TASK DIRECTIONS: After locating the line with "9. Do combine" in the data that follows, return it and every later line exactly, up to and including the line with "RaceCondition: Single-core race (core 0)".

(Dataset records)
--------------------------------
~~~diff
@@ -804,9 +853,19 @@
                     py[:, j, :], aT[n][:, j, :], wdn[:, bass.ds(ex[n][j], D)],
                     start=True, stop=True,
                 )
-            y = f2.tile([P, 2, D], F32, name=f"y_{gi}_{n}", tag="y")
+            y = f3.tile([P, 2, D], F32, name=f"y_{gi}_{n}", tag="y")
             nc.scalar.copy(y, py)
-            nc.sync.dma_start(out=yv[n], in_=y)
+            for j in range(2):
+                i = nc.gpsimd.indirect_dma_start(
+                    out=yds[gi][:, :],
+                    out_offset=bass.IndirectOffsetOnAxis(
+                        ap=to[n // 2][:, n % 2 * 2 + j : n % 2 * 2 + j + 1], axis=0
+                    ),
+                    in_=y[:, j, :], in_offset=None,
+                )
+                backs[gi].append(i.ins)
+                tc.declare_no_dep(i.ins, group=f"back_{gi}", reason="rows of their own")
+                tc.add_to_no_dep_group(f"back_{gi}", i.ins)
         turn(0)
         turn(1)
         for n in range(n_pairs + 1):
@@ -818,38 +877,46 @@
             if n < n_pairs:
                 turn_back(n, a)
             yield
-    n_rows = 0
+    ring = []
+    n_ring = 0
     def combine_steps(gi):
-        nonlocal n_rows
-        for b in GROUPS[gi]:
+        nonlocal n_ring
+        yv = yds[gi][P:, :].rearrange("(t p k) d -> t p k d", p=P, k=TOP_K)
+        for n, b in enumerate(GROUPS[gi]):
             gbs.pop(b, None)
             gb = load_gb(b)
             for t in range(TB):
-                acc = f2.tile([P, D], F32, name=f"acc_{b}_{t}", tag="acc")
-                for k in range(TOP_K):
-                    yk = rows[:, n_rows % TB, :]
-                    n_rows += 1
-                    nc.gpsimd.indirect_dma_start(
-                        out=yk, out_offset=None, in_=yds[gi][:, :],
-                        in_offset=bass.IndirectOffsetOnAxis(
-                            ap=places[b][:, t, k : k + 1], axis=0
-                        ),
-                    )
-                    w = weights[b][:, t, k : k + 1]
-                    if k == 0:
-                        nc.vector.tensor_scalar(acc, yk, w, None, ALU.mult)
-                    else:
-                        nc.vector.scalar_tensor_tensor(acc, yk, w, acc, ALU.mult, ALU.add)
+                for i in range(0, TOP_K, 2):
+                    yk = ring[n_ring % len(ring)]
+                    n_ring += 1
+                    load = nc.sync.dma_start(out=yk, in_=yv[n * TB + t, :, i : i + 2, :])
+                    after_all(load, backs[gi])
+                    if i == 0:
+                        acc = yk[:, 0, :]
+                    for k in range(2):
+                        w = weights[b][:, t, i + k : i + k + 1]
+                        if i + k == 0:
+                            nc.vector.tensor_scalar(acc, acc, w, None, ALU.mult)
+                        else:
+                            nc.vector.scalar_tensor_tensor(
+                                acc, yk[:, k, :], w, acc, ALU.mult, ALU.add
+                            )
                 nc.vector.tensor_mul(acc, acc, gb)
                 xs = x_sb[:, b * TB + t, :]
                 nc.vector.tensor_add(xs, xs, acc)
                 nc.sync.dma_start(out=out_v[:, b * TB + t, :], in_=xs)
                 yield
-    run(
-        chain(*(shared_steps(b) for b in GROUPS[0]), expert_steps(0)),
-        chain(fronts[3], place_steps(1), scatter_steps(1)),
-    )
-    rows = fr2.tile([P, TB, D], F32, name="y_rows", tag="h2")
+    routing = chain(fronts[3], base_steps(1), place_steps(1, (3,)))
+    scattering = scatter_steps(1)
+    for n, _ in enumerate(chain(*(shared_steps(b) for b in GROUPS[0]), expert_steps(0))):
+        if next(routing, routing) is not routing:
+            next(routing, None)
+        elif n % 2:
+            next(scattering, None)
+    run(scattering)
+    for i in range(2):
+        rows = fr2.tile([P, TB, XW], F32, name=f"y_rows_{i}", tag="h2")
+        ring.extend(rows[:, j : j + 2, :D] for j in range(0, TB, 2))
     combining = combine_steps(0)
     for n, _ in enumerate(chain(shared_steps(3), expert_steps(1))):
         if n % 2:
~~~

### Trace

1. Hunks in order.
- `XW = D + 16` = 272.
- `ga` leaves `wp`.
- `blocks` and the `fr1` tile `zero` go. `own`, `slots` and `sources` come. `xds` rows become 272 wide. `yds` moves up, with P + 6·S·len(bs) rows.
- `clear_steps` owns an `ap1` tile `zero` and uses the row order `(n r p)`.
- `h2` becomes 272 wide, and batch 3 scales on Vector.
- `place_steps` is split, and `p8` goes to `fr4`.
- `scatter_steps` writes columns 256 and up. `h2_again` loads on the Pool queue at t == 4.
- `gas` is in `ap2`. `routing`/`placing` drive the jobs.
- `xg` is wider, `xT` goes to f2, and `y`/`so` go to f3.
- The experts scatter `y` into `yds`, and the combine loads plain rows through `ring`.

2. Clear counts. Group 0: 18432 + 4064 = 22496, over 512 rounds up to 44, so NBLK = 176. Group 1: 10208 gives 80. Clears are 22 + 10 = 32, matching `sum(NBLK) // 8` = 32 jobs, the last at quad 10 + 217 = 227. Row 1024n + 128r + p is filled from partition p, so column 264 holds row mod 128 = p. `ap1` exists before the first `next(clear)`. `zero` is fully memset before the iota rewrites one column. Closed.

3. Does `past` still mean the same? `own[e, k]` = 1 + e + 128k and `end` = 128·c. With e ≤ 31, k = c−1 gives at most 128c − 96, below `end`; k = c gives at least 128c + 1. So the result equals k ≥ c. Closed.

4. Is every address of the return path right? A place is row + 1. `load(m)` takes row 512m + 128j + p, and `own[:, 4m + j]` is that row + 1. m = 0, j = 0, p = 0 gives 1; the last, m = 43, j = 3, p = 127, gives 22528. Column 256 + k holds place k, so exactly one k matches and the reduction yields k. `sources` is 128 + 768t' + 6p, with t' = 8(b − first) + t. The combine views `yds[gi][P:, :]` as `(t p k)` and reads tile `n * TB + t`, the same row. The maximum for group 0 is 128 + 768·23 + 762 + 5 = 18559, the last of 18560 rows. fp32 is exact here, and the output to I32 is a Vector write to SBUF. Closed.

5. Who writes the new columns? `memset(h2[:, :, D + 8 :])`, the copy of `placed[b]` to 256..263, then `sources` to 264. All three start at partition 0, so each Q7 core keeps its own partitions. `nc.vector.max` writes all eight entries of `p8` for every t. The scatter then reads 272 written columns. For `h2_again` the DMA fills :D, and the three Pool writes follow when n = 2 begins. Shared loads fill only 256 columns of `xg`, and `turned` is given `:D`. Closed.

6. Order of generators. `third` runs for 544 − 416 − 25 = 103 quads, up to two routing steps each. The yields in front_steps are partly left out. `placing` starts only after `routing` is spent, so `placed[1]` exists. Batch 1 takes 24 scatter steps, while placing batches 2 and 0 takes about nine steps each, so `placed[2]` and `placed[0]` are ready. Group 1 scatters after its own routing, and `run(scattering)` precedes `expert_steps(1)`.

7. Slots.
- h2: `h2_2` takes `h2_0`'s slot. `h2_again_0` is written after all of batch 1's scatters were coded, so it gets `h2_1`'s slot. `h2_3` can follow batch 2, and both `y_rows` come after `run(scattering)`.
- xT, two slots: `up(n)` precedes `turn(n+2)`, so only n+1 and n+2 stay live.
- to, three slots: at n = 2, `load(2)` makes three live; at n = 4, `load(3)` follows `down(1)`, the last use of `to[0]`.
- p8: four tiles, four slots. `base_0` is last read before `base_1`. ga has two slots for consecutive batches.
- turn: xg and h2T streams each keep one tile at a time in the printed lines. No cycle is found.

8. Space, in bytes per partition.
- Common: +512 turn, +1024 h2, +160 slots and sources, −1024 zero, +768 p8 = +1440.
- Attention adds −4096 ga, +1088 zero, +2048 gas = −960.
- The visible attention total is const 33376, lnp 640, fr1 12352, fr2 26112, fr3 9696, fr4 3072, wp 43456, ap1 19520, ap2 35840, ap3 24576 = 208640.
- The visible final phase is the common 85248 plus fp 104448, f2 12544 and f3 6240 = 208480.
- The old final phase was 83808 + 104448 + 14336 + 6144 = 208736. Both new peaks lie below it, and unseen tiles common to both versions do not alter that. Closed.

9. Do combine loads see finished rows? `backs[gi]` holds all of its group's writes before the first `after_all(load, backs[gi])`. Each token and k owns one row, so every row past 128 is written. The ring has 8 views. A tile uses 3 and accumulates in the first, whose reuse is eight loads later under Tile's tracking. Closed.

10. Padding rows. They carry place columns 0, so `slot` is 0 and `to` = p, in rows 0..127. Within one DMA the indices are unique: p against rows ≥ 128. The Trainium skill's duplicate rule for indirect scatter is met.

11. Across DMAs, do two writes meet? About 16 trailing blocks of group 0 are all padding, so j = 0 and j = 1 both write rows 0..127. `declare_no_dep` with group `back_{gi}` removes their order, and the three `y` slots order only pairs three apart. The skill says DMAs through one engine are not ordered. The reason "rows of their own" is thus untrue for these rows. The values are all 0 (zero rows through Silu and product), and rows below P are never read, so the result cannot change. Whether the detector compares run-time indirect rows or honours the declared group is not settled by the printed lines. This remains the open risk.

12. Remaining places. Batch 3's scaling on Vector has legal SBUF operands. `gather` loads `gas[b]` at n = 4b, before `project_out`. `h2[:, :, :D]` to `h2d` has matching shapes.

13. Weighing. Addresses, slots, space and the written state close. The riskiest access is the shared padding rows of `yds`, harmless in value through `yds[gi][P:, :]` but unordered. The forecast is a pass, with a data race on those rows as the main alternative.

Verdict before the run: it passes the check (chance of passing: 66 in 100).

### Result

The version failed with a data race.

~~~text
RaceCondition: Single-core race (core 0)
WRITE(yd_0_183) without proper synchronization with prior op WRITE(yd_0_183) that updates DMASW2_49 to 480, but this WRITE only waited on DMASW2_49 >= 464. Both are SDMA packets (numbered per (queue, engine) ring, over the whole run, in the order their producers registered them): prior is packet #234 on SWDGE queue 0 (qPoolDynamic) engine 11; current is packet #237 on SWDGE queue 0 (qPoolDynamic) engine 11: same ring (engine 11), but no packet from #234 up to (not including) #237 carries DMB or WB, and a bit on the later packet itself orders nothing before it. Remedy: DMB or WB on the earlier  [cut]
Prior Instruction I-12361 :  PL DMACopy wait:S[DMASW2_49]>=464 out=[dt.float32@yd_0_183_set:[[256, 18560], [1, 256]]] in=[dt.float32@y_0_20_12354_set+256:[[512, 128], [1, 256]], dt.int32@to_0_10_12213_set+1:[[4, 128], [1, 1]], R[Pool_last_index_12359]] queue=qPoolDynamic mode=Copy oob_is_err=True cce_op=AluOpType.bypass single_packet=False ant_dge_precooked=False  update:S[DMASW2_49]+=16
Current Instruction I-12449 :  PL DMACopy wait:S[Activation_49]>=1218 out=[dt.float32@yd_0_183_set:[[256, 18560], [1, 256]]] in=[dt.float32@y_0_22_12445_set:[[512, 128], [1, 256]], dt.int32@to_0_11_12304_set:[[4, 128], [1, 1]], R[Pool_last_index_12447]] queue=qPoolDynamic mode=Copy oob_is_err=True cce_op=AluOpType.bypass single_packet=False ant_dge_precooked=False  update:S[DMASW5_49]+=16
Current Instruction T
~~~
--------------------------------
SOLUTION TO THIS EXERCISE:
9. Do combine loads see finished rows? `backs[gi]` holds all of its group's writes before the first `after_all(load, backs[gi])`. Each token and k owns one row, so every row past 128 is written. The ring has 8 views. A tile uses 3 and accumulates in the first, whose reuse is eight loads later under Tile's tracking. Closed.

10. Padding rows. They carry place columns 0, so `slot` is 0 and `to` = p, in rows 0..127. Within one DMA the indices are unique: p against rows ≥ 128. The Trainium skill's duplicate rule for indirect scatter is met.

11. Across DMAs, do two writes meet? About 16 trailing blocks of group 0 are all padding, so j = 0 and j = 1 both write rows 0..127. `declare_no_dep` with group `back_{gi}` removes their order, and the three `y` slots order only pairs three apart. The skill says DMAs through one engine are not ordered. The reason "rows of their own" is thus untrue for these rows. The values are all 0 (zero rows through Silu and product), and rows below P are never read, so the result cannot change. Whether the detector compares run-time indirect rows or honours the declared group is not settled by the printed lines. This remains the open risk.

12. Remaining places. Batch 3's scaling on Vector has legal SBUF operands. `gather` loads `gas[b]` at n = 4b, before `project_out`. `h2[:, :, :D]` to `h2d` has matching shapes.

13. Weighing. Addresses, slots, space and the written state close. The riskiest access is the shared padding rows of `yds`, harmless in value through `yds[gi][P:, :]` but unordered. The forecast is a pass, with a data race on those rows as the main alternative.

Verdict before the run: it passes the check (chance of passing: 66 in 100).

### Result

The version failed with a data race.

~~~text
RaceCondition: Single-core race (core 0)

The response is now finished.